The figure shows a double slit experiment P and Q are the slits. The path lengths PX and QX are nλ and (n + 2) λ respectively, where n is a whole number and λ is the wavelength. Taking the central fringe as zero, what is formed at X

(1) First bright

(2) First dark

(3) Second bright

(4) Second dark

The Young's experiment is performed with the lights of blue (λ = 4360 Å) and green colour (λ = 5460 Å), If the distance of the 4th fringe from the centre is x, then 

(1) x (Blue) = x (Green)

(2) x (Blue) > x (Green)

(3) x (Blue) < x (Green)

(4) $\frac{x\left(Blue\right)}{x\left(Green\right)}=\frac{5460}{4360}$

In Young's double slit experiment, if L is the distance between the slits and the screen upon which interference pattern is observed, x is the average distance between the adjacent fringes and d being the slit separation. The wavelength of light is given by 

(1) $\frac{xd}{L}$

(2) $\frac{xL}{d}$

(3) $\frac{Ld}{x}$

(4) $\frac{1}{Ldx}$

In Young's experiment, light of wavelength \(4000~\mathring{A}\) is used to produce bright fringes of width \(0.6\) mm, at a distance of \(2\) meters. If the whole apparatus is dipped in a liquid of refractive index \(1.5\), then fringe width will be:
1. \(0.2~\text{mm}\)
2. \(0.3~\text{mm}\)
3. \(0.4~\text{mm}\)
4. \(1.2~\text{mm}\)

In Young's double-slit experiment, the phase difference between the light waves reaching the third bright fringe from the central fringe will be (λ =6000 Å ) 

(1) Zero

(2) 2$\pi$

(3) 4$\pi$

(4) 6$\pi$

In two separate set-ups of the Young's double slit experiment, fringes of equal width are observed when lights of wavelengths in the ratio \(1:2\) are used. If the ratio of the slit separation in the two cases is \(2:1\), the ratio of the distances between the plane of the slits and the screen in the two set-ups is:
1. \(4:1\)
2. \(1:1\)
3. \(1:4\)
4. \(2:1\)

In a biprism experiment, by using light of wavelength 5000 Å, 5 mm wide fringes are obtained on a screen 1.0 m away from the coherent sources.

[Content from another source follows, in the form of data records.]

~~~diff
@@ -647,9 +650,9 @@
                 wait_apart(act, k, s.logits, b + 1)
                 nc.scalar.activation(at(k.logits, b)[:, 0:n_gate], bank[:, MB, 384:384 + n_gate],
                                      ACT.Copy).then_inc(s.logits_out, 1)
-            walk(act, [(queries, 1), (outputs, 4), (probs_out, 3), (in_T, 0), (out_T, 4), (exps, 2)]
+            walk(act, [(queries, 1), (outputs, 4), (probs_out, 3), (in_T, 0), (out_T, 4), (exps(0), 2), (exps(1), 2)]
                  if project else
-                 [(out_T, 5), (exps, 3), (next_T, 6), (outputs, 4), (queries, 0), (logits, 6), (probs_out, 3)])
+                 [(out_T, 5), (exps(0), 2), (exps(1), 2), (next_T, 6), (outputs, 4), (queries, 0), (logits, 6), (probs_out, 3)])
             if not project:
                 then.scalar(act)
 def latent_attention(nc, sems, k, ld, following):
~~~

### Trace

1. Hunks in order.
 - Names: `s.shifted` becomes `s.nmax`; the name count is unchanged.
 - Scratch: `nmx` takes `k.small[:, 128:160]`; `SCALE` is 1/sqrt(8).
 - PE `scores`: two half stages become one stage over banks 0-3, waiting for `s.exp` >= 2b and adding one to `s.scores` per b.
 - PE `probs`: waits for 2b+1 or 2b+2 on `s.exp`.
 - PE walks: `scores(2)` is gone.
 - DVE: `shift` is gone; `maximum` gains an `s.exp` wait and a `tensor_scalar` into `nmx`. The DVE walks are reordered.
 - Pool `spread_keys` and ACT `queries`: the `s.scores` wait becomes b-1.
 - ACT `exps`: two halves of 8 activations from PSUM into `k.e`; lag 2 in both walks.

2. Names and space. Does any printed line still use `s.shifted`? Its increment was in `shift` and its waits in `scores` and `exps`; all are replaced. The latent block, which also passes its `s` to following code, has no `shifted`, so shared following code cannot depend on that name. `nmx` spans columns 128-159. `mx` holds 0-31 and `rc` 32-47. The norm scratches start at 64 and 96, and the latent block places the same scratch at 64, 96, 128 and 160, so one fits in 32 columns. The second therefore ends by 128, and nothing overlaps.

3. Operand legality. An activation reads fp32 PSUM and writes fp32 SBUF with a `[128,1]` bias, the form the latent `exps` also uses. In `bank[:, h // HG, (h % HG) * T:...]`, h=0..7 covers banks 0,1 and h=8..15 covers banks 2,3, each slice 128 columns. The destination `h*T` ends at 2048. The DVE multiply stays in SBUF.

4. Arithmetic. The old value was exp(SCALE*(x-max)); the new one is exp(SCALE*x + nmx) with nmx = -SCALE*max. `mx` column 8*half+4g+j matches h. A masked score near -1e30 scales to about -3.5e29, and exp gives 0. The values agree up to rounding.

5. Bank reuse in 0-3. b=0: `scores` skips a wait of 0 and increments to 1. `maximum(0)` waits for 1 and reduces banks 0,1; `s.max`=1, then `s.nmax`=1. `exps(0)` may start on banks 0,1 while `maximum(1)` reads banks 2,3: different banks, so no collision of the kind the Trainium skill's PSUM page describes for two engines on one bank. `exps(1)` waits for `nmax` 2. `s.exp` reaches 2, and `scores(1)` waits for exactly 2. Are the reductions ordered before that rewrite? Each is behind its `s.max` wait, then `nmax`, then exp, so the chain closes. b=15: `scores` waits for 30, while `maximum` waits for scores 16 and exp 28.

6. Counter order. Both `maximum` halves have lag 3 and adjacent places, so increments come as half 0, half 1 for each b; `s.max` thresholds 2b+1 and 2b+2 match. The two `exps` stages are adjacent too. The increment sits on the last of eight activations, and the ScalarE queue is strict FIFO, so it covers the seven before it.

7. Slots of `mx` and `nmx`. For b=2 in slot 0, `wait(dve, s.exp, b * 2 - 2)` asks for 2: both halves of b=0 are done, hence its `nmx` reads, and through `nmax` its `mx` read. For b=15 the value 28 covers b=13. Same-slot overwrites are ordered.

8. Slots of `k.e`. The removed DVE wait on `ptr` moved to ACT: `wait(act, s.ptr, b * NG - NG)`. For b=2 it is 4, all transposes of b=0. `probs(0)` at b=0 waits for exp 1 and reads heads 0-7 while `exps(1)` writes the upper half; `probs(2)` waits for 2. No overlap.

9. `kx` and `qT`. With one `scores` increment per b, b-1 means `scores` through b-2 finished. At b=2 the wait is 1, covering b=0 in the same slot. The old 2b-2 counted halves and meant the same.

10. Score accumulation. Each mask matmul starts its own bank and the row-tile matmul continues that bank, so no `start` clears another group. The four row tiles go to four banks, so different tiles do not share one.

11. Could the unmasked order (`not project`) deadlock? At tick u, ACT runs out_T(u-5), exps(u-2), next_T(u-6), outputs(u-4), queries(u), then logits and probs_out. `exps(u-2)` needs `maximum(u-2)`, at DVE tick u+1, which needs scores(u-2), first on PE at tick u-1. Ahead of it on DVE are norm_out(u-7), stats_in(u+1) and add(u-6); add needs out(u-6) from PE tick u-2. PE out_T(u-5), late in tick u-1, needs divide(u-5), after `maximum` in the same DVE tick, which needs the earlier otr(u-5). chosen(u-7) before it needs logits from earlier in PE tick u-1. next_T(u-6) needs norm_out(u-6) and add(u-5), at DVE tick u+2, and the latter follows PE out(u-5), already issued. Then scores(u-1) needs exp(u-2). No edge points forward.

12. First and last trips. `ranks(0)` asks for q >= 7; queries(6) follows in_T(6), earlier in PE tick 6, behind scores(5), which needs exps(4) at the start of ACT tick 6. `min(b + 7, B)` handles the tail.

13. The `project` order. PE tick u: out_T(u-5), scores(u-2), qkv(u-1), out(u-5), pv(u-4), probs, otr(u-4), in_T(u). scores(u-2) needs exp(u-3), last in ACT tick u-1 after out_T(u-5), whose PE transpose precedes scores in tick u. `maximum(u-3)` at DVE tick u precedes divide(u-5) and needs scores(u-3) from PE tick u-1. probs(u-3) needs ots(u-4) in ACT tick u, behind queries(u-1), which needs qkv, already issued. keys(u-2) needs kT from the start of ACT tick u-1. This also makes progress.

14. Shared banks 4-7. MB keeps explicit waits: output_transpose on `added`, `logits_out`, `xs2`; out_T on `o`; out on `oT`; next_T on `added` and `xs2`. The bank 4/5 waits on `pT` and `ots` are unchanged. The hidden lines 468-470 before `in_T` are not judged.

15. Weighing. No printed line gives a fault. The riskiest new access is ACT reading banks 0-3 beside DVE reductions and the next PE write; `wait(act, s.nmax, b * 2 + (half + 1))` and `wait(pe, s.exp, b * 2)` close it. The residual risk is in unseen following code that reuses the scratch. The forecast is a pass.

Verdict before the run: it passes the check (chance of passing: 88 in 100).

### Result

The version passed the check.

The separation between the two coherent sources is

(1) 1.0 mm

(2) 0.1 mm

(3) 0.05 mm

(4) 0.01 mm

The slits in Young's double-slit experiment have equal widths and the source is placed symmetrically relative to the slits. The intensity at the central fringe is \(I_0\). If one of the slits is closed, the intensity at this point will be:
1. \(I_0\)
2. \(\frac{I_0}{4}\)
3. \(\frac{I_0}{2}\)
4. \(4I_0\)

A thin mica sheet of thickness 2×10^–6 m and refractive index (μ = 1.5) is introduced in the path of the first wave. The wavelength of the wave used is 5000 Å. The central bright maximum will shift 

(1) 2 fringes upward

(2) 2 fringes downward

(3) 10 fringes upward

(4) None of these

In Young's double slit experiment, 62 fringes are seen in visible region for sodium light of wavelength 5893 Å. If violet light of wavelength 4358 Å is used in place of sodium light, then number of fringes seen will be 

(1) 54

(2) 64

(3) 74

(4) 84